Meestal springt Leo dan recht maar hij bleef rustig liggen. De kwispelende
staart van de border collie van de buren, wist hij te vertellen. Er zijn
hier nog meer honden, brave beesten, en soms al eens een kat ertussen.
Allemaal vredig naast elkaar, net zoals de camperaars.
St. Cyr syr Mer 28 oktober 2013
Ik vroeg mij al af, of we als zestigplussers, niet stilaan
zouden stoppen met duiken. Maar Leo liet de duikflessen keuren
en beloofde mij dat we niets zouden doen waar ik geen zin
in had.
En ondertussen zitten onze eerste twee duiken er al op. Eentje
-18 m en eentje -35 m. Heel relax. Niet te veel volk op de boot
en een rustige zee. We gingen voor anker bij Ciotat boven mooie
tombants, waar je diep kan maar niet diep moet duiken. Allemaal
perfect. Een stel duikers was tot op -50 m geweest. Daar ligt
een steen met de diepte erop. Dat hoeft voor ons niet. Op -20
waren de begroeiingen, de vissen en de twee murenes die we zagen
al ruim voldoende.

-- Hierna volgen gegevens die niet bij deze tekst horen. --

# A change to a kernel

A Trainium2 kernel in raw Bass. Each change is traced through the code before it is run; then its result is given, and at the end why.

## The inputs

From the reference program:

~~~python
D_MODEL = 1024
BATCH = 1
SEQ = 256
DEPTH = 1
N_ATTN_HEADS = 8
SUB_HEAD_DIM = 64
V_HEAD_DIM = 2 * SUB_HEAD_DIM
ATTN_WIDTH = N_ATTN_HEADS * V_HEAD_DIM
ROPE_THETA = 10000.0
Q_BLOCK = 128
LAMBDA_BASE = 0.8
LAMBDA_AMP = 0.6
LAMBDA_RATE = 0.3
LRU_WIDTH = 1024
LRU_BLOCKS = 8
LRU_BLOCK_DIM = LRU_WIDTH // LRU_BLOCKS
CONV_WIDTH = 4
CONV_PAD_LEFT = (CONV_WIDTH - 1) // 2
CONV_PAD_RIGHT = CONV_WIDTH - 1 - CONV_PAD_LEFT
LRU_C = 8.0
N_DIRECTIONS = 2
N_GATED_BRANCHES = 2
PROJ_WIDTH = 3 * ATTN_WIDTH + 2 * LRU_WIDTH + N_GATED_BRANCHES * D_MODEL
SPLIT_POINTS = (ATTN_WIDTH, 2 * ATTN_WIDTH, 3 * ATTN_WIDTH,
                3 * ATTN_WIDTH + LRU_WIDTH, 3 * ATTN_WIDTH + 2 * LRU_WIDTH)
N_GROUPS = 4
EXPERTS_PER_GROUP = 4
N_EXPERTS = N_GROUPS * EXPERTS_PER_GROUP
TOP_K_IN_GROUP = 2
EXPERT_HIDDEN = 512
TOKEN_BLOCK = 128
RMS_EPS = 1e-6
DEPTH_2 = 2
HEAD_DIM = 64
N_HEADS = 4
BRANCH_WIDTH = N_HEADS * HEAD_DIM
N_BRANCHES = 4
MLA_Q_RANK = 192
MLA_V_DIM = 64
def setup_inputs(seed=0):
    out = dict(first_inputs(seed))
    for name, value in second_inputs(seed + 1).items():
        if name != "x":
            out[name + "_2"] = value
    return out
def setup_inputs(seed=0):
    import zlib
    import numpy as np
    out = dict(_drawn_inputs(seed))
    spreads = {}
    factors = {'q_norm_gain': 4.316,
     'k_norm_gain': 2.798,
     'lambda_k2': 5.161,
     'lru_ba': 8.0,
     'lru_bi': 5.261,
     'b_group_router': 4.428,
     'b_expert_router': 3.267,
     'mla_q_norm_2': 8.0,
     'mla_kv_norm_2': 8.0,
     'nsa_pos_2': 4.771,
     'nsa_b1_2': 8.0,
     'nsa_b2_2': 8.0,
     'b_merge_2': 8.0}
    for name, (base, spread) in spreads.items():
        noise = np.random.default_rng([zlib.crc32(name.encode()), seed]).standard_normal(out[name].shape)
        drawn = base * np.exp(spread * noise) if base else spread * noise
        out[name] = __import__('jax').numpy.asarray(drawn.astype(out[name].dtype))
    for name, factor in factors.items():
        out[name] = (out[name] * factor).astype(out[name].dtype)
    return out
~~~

Het water was 20° C en helder, wat wil je nog
meer.
Eén minpuntje. Leo zijn duikcomputer (anno 1990) heeft de geest
gegeven. We stonden er al stom van dat ie het nog jaren bleef
doen na een eigen herstelling. Maar een defecte druksensor
maakte nu onverbiddelijk een einde aan dit prehistorisch ding.
Liever dan een duikcomputer te huren heeft Leo maar meteen een
nieuwe gekocht. Nu moet hij zich onder water nog voorbeeldiger
gedragen want deze computer registreert elk foutje. Te lang op
diepte, te snel gestegen… en hij is strenger dan de mijne. Dat
vind ik goed, veiligheid voor alles.
Boven water is ook alles naar wens. Overdag 27°C en om te slapen
hebben we het eigenlijk liever frisser. Geen stormwinden hier
zoals in België, maar zaterdag, onderweg naar het zuiden, werd
onze Mus wel heen en weer geschud. We dachten al dat de Mistral
het hier zou verknoeien maar het is gelukkig heerlijk zomers.
Leo wil hier blijven wonen.
2012
Anduze
22 november 2012
Onze laatste plaats aan zee was Stes. Maries-de-la-Mer. Twee
jaar geleden, op 11 november, kon je daar op de koppen lopen. Nu
was het heerlijk rustig en de zon was, na twee dagen wolken,
weer van de partij. Zalig!
De toren van de kerk, daar mochten we niet op want die stond in
de steigers. En het levensgrote beeld van een stier bij de
arena, daar mocht je ook niet op. Ik had het nochtans graag
gedaan voor een foto. “Kijk eens hoeveel vet er aan zijn edele
delen hangt,” zei ik tegen Leo. “Kijk eens hoeveel vet er op
zijn rug hangt,” zei Leo tegen mij. En hij voegde er nog aan
toe: “Om er niet op te kruipen.” En toen wilde hij ook nog weten
of ik altijd eerst naar de ballen kijk.
De kerk daar mocht je wel in en dat was een verrassing. Buiten
een heel licht en sober gebouw en binnen aardedonker. De ramen
zijn eerder schietgaten. Heel de bedevaartkerk is volgepropt met
schilderijen, beelden, kaarsen, info… Als je alles wil bekijken
en lezen ben je een tijdje zoet. In de crypte heb ik een kaars
laten branden voor al onze dierbaren.
Stes. Maries-de-la-Mer was een aardige plaats maar Leo schoot
niet op met de muggen, die het, zoals altijd, vooral op hem
gemunt hadden. De dag nadien trokken we dus weer verder, nu naar
het noorden, langs de Petit Rhone. Na een oponthoud in St.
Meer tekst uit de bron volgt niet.